▼
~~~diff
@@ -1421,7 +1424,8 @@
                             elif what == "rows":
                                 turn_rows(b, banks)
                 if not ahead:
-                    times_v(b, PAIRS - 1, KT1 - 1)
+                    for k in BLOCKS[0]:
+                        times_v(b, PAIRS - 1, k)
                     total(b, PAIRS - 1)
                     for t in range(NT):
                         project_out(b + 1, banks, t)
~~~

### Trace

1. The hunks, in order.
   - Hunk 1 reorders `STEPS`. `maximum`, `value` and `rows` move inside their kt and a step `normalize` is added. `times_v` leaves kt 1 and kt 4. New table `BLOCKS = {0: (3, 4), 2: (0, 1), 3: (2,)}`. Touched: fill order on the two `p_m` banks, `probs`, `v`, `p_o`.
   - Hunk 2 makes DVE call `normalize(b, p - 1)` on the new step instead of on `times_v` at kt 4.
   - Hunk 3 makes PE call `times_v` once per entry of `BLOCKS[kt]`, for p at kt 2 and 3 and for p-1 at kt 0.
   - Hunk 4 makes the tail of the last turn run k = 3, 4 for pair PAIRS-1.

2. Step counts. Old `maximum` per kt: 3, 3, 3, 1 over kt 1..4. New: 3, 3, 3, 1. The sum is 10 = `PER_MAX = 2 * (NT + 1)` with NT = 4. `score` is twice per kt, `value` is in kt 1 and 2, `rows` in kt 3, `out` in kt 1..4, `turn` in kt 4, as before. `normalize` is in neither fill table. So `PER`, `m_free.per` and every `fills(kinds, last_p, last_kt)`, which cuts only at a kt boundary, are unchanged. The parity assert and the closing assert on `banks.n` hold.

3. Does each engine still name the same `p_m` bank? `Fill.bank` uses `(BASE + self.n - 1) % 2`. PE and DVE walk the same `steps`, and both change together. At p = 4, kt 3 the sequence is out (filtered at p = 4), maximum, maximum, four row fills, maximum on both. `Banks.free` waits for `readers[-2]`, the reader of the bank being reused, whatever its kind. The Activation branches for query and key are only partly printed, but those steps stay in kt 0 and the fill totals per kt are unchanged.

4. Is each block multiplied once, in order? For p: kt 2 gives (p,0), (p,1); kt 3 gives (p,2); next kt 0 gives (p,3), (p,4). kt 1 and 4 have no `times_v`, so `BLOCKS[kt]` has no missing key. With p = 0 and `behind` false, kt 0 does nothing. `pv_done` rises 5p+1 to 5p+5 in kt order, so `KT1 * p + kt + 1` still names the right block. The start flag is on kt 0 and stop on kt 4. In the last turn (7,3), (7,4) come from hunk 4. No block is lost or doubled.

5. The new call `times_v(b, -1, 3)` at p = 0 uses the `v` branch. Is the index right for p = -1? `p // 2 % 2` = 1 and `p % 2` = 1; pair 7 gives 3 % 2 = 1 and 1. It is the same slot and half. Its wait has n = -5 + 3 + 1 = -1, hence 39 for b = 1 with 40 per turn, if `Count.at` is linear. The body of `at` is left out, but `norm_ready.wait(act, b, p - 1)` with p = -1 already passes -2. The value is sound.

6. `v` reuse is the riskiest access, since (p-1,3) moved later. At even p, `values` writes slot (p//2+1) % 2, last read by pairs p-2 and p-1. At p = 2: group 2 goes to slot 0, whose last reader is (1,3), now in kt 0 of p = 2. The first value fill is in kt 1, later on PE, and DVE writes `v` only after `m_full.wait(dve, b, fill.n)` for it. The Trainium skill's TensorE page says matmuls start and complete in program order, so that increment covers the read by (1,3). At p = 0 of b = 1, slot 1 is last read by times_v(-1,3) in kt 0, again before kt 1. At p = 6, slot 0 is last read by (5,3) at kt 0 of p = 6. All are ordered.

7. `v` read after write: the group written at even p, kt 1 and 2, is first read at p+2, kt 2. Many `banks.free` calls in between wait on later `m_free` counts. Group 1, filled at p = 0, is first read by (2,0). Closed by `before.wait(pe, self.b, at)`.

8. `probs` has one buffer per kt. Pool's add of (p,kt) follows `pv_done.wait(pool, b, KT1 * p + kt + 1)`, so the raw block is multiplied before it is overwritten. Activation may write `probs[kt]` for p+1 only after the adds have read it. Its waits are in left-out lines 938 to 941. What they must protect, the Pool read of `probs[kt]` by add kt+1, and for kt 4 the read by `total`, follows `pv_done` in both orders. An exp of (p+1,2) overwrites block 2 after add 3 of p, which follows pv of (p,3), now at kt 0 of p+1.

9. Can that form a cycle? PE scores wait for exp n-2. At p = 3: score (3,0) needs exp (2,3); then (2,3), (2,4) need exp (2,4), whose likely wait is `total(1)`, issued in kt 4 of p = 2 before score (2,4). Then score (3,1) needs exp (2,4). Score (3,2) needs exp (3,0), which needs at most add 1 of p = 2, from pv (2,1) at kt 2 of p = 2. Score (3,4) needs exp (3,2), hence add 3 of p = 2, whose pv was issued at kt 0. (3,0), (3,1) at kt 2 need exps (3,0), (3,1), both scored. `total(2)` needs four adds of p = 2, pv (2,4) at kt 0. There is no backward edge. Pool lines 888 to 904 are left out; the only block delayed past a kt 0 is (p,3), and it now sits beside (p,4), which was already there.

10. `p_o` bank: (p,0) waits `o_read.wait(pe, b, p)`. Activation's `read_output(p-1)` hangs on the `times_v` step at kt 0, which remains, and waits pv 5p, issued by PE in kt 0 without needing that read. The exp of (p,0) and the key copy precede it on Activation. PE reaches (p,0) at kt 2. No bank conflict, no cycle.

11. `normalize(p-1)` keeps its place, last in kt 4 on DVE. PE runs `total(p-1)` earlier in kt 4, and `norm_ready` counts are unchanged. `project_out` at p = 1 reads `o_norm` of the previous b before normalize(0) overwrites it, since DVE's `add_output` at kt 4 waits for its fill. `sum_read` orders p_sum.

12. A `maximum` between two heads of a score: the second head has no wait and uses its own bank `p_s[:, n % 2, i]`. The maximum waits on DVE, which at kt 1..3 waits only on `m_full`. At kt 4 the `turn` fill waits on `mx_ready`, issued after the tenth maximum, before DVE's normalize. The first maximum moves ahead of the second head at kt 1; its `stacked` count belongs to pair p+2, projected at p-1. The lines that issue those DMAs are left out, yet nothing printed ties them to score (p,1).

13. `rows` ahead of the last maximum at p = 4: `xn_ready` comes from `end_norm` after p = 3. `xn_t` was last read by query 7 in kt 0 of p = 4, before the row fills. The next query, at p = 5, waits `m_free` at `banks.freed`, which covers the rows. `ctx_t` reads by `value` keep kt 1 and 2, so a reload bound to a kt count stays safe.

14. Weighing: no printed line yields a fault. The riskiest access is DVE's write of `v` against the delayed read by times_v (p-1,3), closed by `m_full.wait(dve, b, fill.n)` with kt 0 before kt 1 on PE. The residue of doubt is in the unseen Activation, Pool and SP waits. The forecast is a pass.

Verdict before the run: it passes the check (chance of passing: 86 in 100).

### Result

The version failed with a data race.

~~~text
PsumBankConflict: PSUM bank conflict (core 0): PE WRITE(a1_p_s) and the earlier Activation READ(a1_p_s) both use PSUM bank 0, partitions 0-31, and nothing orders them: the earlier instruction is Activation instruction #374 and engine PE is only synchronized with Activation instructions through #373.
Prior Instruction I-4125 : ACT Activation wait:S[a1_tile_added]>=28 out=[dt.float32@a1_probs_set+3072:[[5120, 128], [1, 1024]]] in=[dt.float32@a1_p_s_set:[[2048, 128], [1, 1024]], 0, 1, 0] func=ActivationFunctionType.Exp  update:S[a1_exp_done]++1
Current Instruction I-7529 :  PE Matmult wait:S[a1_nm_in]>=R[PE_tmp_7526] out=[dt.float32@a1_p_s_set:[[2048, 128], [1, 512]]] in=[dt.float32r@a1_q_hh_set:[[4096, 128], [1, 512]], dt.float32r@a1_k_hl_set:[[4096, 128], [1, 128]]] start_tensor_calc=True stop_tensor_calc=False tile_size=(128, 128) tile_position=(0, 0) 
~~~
▲
In the records above, find the line containing "- Hunk 4 makes" and restate word for word every line from the first through that one.

~~~diff
@@ -1421,7 +1424,8 @@
                             elif what == "rows":
                                 turn_rows(b, banks)
                 if not ahead:
-                    times_v(b, PAIRS - 1, KT1 - 1)
+                    for k in BLOCKS[0]:
+                        times_v(b, PAIRS - 1, k)
                     total(b, PAIRS - 1)
                     for t in range(NT):
                         project_out(b + 1, banks, t)
~~~

### Trace

1. The hunks, in order.
   - Hunk 1 reorders `STEPS`. `maximum`, `value` and `rows` move inside their kt and a step `normalize` is added. `times_v` leaves kt 1 and kt 4. New table `BLOCKS = {0: (3, 4), 2: (0, 1), 3: (2,)}`. Touched: fill order on the two `p_m` banks, `probs`, `v`, `p_o`.
   - Hunk 2 makes DVE call `normalize(b, p - 1)` on the new step instead of on `times_v` at kt 4.
   - Hunk 3 makes PE call `times_v` once per entry of `BLOCKS[kt]`, for p at kt 2 and 3 and for p-1 at kt 0.
   - Hunk 4 makes the tail of the last turn run k = 3, 4 for pair PAIRS-1.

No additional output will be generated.